About 800 kilometres away from Veena’s village, in Uttar Pradesh’s Varanasi, Rita Banwasi faces a similar ordeal. “Sometimes we eat roti with salt, sometimes we eat daal and rice, sometimes we don’t. When we won’t have anything then what will we eat?” the 40-year-old resident of Newada village asked.

Photo: By Abhishek Verma

The script remains the same for Sitapur district’s Kalawati, a daily wage worker, who, on a good day, earns Rs 202 if he finds work under the MGNREGA (Mahatma Gandhi National Rural Employment Guarantee Act).

“Sometimes, I eat salt with roti and on some days when I am unable to manage salt, I make do with dried roti,” Kalawati, a resident of Maholi in Sitapur, told Gaon Connection.

Mehangai bahut badd gaye hai, is a common refrain in rural India. And the rising inflation in the past two months has led to an increase in the prices of all the essential food items.

Rising inflation in rural India

The Consumer Price Index (CPI) released yesterday, May 12, by The National Statistical Office, Ministry of Statistics and Programme Implementation highlighted that the provisional inflation rate in rural India for the month of April 2022 stood at 8.38 per cent, which was higher than in urban areas at 7.09 per cent.

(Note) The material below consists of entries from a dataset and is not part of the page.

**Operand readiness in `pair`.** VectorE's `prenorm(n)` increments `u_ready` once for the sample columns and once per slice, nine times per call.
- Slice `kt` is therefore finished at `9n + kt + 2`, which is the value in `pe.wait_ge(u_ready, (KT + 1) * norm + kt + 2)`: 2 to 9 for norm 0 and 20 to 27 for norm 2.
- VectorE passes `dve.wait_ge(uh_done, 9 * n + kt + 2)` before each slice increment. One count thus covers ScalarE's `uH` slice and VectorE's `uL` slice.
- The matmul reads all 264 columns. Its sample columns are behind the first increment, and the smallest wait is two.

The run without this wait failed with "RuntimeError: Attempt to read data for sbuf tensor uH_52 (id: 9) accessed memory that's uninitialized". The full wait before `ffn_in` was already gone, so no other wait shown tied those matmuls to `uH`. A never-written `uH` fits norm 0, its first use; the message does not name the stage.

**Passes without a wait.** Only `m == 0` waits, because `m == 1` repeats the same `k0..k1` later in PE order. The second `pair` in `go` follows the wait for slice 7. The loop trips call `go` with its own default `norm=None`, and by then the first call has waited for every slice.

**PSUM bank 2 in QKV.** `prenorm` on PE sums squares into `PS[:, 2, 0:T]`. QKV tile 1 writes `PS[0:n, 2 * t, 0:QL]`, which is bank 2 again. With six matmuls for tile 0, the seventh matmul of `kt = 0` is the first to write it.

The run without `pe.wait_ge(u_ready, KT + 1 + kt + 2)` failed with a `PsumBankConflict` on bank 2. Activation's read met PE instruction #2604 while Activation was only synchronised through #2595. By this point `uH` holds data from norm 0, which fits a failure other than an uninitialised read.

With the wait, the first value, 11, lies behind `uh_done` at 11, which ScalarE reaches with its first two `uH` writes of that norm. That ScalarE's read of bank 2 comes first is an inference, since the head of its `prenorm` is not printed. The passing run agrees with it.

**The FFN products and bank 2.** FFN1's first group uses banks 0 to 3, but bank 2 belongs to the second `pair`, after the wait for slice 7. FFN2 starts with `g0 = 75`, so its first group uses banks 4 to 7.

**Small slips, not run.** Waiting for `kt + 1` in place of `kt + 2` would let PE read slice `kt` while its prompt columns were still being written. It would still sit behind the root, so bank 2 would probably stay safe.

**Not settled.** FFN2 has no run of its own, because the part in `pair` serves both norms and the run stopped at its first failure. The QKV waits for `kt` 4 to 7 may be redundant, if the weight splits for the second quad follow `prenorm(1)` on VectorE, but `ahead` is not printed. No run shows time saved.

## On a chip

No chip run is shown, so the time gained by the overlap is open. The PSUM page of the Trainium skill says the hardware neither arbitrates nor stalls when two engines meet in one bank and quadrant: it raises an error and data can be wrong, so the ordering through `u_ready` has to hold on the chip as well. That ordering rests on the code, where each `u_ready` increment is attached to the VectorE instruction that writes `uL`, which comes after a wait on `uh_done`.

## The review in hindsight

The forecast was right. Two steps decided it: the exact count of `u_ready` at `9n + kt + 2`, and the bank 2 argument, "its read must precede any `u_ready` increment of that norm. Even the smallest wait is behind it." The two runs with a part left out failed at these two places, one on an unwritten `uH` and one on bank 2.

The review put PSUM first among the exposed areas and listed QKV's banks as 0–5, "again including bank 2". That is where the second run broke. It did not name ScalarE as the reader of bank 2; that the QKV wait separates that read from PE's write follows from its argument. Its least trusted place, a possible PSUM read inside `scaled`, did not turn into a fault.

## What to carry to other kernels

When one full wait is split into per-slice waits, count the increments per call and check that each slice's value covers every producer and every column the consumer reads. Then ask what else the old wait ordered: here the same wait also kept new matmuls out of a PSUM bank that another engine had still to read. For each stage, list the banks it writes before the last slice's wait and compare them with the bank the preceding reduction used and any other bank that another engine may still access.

The CPI is designed to measure the changes over time in the general level of retail prices of selected goods and services that households purchase for the purpose of consumption. Such changes affect the real purchasing power of consumers’ income and their welfare.

The April 2022 inflation rate of 8.38 per cent for rural India is higher than the inflation rate in the preceding month of March when it was 7.66 per cent. Compared to last year, it is a huge jump. In April 2021 the CPI was 3.75 per cent (see table: All India Inflation Rates 2022 vs 2021).

The consumer food price index (CFPI) for rural India was recorded at 8.50 per cent in April 2022. In March 2022 it was 8.04 per cent. Last year, in April 2o21, the consumer food price index was 1.31 per cent .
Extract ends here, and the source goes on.